D1 neu discloses also the information that to achieve the described smoothening effect not only the grinding processes mentioned therein are interchangeable, see page 8, lines 4 to 10, but that different abrasives may also be used, see page 8, lines 6 and 7, wherein glass beads are mentioned as an example of the abrasive to be used in blast grinding.

1.6 Appellant/Patentee's argument that the skilled person would not combine the teachings of documents D1 neu and D8 with each other since the teaching of D1 neu relates to the smoothening of PVD wear resistant layers whereas D8 focuses on the smoothening of alumina layers applied via CVD, without any reference to PVD, cannot be accepted by the Board for the following reasons:

D1 neu states that CVD and PVD are two processes well known to the person skilled in the art for applying TiC or TiN wear resistant hard coating layers on cutting tools. PVD is preferably used for coating such layers at relatively low temperatures. They are interchangeable depending on the application field of the cutting tools, see page 2, lines 1 to 9. In a situation where the skilled person is confronted with the problem of smoothening the surface of such a hard coating layer, he will apply the other techniques known to him such as blast grinding using Al2O3 powder as grinding agent, suggested as standard technique by D8, irrespective of whether the hard coating has been applied by CVD or PVD.

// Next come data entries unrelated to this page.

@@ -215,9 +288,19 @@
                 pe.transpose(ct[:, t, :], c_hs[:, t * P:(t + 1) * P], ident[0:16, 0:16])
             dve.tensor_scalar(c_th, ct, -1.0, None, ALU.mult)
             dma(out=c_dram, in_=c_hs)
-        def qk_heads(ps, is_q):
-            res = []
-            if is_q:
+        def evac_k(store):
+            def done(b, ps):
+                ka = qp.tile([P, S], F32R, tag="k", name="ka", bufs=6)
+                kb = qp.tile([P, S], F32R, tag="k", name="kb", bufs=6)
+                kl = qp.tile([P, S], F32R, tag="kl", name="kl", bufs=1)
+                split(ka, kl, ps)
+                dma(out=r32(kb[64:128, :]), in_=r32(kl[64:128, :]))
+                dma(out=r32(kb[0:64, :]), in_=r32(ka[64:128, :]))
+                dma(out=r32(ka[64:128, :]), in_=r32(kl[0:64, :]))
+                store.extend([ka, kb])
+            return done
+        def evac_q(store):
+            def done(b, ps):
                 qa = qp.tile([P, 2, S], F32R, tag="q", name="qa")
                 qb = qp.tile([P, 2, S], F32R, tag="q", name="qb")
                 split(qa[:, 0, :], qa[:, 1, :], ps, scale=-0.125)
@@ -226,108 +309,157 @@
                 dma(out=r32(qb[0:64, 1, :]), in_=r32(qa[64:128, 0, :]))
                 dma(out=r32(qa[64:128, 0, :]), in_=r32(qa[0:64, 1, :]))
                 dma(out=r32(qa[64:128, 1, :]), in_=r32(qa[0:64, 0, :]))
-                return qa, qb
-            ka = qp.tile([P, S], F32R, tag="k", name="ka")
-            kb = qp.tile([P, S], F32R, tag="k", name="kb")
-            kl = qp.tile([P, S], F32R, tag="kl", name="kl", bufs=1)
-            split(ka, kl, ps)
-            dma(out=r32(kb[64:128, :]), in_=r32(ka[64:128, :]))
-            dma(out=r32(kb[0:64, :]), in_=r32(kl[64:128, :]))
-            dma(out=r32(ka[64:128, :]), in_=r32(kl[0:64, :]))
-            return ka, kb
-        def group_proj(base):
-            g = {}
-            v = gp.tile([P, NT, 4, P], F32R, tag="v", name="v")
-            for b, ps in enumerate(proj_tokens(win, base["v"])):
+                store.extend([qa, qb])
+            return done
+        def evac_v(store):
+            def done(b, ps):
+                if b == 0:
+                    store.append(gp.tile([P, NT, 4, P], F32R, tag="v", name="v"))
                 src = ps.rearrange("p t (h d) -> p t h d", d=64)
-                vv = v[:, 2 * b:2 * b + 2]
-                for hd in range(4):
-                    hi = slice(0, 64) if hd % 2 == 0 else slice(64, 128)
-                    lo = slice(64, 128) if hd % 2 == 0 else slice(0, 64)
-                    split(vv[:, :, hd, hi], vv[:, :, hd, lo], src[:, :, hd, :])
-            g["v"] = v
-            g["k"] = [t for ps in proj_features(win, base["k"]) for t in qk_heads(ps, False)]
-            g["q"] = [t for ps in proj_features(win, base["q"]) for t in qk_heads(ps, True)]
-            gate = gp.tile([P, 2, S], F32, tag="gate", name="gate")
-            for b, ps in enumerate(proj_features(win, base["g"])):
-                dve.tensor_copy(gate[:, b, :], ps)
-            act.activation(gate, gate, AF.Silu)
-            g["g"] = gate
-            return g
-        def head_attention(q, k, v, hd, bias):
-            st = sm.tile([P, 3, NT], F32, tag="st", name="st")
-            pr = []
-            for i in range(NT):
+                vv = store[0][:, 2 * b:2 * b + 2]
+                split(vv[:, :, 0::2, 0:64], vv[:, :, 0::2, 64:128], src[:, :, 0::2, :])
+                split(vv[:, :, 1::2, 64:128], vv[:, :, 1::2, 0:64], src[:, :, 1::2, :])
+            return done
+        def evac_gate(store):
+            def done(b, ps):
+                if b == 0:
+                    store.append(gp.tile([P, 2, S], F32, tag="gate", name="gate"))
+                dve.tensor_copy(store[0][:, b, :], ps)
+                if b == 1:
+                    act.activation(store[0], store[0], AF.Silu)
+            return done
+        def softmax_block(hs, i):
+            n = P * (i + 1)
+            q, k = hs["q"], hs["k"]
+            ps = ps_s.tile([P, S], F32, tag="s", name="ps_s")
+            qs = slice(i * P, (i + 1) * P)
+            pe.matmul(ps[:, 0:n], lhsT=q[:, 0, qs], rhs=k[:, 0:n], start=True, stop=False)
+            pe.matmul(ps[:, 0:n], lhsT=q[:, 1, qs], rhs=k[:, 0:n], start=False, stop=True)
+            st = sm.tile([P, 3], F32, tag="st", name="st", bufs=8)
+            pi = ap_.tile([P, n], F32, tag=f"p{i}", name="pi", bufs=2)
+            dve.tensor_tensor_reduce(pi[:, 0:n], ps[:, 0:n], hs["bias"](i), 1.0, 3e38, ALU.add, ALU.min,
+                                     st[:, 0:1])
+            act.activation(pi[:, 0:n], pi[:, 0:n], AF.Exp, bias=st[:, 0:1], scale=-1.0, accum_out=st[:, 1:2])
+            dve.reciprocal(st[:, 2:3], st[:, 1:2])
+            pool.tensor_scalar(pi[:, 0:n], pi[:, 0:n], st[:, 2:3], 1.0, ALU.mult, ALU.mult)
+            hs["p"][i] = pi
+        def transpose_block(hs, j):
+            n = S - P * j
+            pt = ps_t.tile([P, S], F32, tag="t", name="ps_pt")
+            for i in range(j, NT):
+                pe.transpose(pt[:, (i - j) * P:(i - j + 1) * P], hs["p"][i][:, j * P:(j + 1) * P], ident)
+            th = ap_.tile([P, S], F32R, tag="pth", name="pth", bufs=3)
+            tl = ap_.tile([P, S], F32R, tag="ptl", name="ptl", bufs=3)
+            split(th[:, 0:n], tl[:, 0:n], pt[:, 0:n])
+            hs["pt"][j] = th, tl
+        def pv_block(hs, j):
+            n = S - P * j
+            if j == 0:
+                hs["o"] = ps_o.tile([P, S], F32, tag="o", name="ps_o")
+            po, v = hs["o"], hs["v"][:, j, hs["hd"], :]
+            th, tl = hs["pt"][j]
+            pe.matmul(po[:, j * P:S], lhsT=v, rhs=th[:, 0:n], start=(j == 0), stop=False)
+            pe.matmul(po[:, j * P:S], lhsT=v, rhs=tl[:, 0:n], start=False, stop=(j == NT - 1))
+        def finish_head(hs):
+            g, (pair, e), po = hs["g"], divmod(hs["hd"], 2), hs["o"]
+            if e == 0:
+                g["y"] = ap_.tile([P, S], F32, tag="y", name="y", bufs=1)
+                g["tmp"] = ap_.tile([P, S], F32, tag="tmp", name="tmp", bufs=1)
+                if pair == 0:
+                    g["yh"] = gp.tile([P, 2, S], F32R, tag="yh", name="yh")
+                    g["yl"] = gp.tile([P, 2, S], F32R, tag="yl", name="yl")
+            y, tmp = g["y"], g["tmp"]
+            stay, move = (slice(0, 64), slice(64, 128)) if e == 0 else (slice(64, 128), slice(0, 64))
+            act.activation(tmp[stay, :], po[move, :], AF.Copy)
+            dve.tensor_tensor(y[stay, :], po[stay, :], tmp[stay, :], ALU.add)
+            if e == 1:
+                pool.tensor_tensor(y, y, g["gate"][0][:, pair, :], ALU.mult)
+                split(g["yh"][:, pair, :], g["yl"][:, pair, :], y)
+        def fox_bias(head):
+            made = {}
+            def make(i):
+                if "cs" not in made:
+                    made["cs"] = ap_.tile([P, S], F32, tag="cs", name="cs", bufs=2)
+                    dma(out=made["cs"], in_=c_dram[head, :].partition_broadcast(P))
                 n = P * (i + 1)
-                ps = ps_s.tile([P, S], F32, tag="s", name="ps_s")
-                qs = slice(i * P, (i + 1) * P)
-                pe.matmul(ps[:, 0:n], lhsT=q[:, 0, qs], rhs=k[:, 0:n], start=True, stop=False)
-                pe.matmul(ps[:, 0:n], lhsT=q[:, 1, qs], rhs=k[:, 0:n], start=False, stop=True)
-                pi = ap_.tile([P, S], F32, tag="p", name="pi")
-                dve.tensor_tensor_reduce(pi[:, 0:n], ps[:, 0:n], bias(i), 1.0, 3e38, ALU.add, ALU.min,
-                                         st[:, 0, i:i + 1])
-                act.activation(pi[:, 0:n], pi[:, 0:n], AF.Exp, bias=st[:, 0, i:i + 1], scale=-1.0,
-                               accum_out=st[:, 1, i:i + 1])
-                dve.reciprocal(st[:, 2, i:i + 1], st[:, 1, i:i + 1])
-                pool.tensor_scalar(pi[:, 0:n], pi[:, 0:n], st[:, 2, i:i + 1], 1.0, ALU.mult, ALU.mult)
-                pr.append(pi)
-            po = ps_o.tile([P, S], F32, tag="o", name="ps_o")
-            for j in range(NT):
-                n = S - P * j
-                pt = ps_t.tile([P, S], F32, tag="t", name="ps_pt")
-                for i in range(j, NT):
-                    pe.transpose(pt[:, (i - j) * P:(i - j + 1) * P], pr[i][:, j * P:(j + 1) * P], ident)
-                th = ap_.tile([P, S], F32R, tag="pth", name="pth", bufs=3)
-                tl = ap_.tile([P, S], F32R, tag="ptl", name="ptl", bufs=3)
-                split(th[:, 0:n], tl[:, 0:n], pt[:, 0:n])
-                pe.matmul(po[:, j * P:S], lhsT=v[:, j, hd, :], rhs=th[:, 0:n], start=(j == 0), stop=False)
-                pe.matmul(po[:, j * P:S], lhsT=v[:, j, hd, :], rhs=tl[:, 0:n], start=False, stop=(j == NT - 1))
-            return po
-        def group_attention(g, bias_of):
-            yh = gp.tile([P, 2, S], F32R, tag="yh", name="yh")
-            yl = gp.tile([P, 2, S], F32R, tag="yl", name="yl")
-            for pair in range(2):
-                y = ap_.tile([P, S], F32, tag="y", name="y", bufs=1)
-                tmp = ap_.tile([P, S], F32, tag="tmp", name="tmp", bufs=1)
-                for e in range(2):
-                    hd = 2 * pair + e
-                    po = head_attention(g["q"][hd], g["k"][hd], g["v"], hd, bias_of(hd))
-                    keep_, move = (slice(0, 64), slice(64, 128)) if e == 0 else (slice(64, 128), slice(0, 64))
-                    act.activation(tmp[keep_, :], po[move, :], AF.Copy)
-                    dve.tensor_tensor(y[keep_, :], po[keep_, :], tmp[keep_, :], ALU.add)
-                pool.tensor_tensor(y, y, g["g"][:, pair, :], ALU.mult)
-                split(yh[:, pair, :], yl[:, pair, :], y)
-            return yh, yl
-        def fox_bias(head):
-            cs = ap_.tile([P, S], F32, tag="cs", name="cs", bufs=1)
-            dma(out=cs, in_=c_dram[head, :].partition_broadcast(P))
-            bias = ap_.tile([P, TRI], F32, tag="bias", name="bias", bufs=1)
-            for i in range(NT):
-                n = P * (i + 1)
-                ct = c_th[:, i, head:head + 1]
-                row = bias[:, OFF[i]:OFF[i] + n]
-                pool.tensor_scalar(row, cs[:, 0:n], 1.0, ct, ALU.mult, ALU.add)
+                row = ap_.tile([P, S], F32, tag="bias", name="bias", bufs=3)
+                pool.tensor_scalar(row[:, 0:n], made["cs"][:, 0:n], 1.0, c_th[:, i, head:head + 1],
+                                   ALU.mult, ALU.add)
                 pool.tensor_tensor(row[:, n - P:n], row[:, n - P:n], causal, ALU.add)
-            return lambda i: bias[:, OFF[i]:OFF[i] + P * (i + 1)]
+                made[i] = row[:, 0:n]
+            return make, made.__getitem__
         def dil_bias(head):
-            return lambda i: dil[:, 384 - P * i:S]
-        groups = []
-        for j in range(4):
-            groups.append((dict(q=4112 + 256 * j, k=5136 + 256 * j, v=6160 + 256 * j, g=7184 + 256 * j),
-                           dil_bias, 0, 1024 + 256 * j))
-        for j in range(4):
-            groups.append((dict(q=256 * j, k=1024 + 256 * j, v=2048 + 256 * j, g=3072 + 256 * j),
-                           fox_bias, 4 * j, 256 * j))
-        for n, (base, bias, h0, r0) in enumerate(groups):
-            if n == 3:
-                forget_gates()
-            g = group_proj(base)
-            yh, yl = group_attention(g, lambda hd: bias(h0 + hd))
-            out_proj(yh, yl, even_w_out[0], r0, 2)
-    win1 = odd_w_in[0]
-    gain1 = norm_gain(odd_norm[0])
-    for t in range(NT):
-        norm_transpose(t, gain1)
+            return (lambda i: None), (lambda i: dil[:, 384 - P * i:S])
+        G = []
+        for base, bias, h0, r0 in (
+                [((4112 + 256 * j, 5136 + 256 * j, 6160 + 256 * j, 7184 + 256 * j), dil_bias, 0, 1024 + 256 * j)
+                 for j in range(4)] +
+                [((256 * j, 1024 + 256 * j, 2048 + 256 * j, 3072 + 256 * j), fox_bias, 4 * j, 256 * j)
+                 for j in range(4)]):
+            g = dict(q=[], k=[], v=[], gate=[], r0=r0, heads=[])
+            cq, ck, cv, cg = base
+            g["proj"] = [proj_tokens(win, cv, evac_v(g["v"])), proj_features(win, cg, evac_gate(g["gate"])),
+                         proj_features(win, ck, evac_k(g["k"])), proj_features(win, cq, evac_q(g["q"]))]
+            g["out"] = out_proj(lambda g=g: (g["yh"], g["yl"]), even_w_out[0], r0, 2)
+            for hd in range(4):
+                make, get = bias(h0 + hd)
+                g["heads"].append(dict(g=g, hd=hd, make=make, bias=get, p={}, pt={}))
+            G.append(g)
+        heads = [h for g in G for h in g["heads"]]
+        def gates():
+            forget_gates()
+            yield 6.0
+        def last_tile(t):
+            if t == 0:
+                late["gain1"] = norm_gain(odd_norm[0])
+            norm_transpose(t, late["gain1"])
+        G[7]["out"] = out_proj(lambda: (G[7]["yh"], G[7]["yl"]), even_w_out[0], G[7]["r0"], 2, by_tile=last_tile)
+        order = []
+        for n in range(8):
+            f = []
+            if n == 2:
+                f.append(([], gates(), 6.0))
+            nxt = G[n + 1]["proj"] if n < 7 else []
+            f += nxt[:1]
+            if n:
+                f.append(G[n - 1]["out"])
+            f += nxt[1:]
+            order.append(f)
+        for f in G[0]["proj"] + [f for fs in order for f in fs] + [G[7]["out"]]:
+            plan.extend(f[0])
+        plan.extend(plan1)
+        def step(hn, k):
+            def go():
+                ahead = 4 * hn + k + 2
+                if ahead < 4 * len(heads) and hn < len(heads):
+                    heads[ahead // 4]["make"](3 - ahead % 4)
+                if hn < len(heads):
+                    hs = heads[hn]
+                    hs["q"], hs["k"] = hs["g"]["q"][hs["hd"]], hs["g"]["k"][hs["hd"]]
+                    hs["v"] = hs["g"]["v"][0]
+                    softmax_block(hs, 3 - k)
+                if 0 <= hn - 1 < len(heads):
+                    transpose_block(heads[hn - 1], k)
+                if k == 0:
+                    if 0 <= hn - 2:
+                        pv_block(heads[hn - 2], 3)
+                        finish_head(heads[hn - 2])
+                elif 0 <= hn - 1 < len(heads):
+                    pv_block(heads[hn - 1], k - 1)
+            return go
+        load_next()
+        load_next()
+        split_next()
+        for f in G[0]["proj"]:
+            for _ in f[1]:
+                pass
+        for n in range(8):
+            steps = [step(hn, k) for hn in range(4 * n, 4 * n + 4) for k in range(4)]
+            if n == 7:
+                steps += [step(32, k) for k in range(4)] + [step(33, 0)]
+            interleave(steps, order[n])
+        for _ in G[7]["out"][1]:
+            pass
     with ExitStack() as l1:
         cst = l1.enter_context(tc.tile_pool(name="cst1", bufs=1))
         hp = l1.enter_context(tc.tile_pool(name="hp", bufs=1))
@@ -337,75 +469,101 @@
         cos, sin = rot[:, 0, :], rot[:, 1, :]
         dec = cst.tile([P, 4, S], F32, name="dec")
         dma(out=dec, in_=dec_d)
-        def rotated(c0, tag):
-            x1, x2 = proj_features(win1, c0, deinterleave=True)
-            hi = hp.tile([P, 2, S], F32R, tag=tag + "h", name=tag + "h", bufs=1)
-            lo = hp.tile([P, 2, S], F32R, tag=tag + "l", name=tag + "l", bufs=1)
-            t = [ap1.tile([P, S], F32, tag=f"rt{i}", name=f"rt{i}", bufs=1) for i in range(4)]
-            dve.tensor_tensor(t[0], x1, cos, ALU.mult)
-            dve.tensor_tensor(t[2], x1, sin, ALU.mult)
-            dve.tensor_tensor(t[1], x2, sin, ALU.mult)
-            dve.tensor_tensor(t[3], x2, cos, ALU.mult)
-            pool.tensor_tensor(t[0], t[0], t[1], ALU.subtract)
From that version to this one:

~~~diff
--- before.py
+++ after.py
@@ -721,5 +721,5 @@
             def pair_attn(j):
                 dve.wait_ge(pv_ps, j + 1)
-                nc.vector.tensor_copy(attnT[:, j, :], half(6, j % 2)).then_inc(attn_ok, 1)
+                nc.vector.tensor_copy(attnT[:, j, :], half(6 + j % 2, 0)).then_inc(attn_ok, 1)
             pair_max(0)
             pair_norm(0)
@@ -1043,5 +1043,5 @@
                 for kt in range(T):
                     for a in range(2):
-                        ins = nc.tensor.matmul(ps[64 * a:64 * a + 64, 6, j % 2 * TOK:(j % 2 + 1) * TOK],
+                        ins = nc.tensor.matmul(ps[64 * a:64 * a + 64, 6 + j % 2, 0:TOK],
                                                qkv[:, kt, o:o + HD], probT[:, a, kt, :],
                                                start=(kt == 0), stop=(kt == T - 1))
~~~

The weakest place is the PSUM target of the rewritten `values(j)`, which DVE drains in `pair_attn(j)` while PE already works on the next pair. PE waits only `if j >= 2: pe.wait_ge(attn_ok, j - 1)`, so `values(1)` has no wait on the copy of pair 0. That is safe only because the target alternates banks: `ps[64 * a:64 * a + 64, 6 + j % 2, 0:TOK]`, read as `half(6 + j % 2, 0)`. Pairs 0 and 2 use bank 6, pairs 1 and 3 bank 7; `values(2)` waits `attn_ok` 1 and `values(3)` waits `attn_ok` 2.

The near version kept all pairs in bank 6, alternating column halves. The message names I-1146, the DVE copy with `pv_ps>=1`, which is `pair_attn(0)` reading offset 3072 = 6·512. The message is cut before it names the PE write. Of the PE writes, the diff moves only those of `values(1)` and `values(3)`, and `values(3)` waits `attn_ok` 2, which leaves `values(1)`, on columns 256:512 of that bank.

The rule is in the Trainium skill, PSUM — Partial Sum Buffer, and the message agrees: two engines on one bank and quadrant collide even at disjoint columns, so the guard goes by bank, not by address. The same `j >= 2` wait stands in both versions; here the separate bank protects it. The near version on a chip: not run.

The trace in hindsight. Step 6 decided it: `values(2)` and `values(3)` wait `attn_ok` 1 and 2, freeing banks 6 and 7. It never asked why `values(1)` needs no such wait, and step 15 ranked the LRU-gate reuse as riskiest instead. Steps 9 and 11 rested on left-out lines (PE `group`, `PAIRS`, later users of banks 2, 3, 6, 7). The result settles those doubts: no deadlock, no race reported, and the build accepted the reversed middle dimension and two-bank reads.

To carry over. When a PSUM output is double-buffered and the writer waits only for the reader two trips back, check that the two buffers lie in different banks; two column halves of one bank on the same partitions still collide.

The person skilled in the art finds in D1 neu not a single hint preventing him from using the blasting agent known from D8 also for the blast grinding of a PVD layer. Appellant/Patentee's argument about the existence of a prejudice against applying a grinding method described for a CVD layer also to a PVD layer cannot therefore be followed by the Board.

The subject-matter of claim 1 therefore does not fulfil the requirements of Article 56 EPC.

The main request cannot therefore be allowed.

2. Auxiliary Request

2.1 Amendments, Article 123(2) and (3) EPC

The subject-matter of claim 1 has been restricted over that of claim 1 as granted by defining that:

1) the layer of hard material is a PVD-layer,

2) pressurized liquid blasting is used, and

3) the grain size is in the range from 10 mym to 15 mym.

Basis for the first amendment can be found in D0, page 1, lines 16 to 30; page 3, lines 16 to 26 and page 4, lines 10 to 23. Basis for the second amendment can be found in D0, page 5, line 6 and basis for the third amendment can be found in D0, page 4, line 35.

The above-mentioned added features also limit the scope of claim 1 as granted.

The amendments made in the description concern references to documents D1 and D2 and the adaptation of the description to the amendments in claim 1.

Thus, the requirements of Article 123(2) and (3) EPC are met. This was not disputed by Appellant/Opponent.

2.2 Clarity, Article 84 EPC

The Board considers that an objection of lack of clarity cannot be raised against the feature "sharp-edged", as it is present in the claim as granted, i.e. the alleged unclarity does not arise from the amendments made.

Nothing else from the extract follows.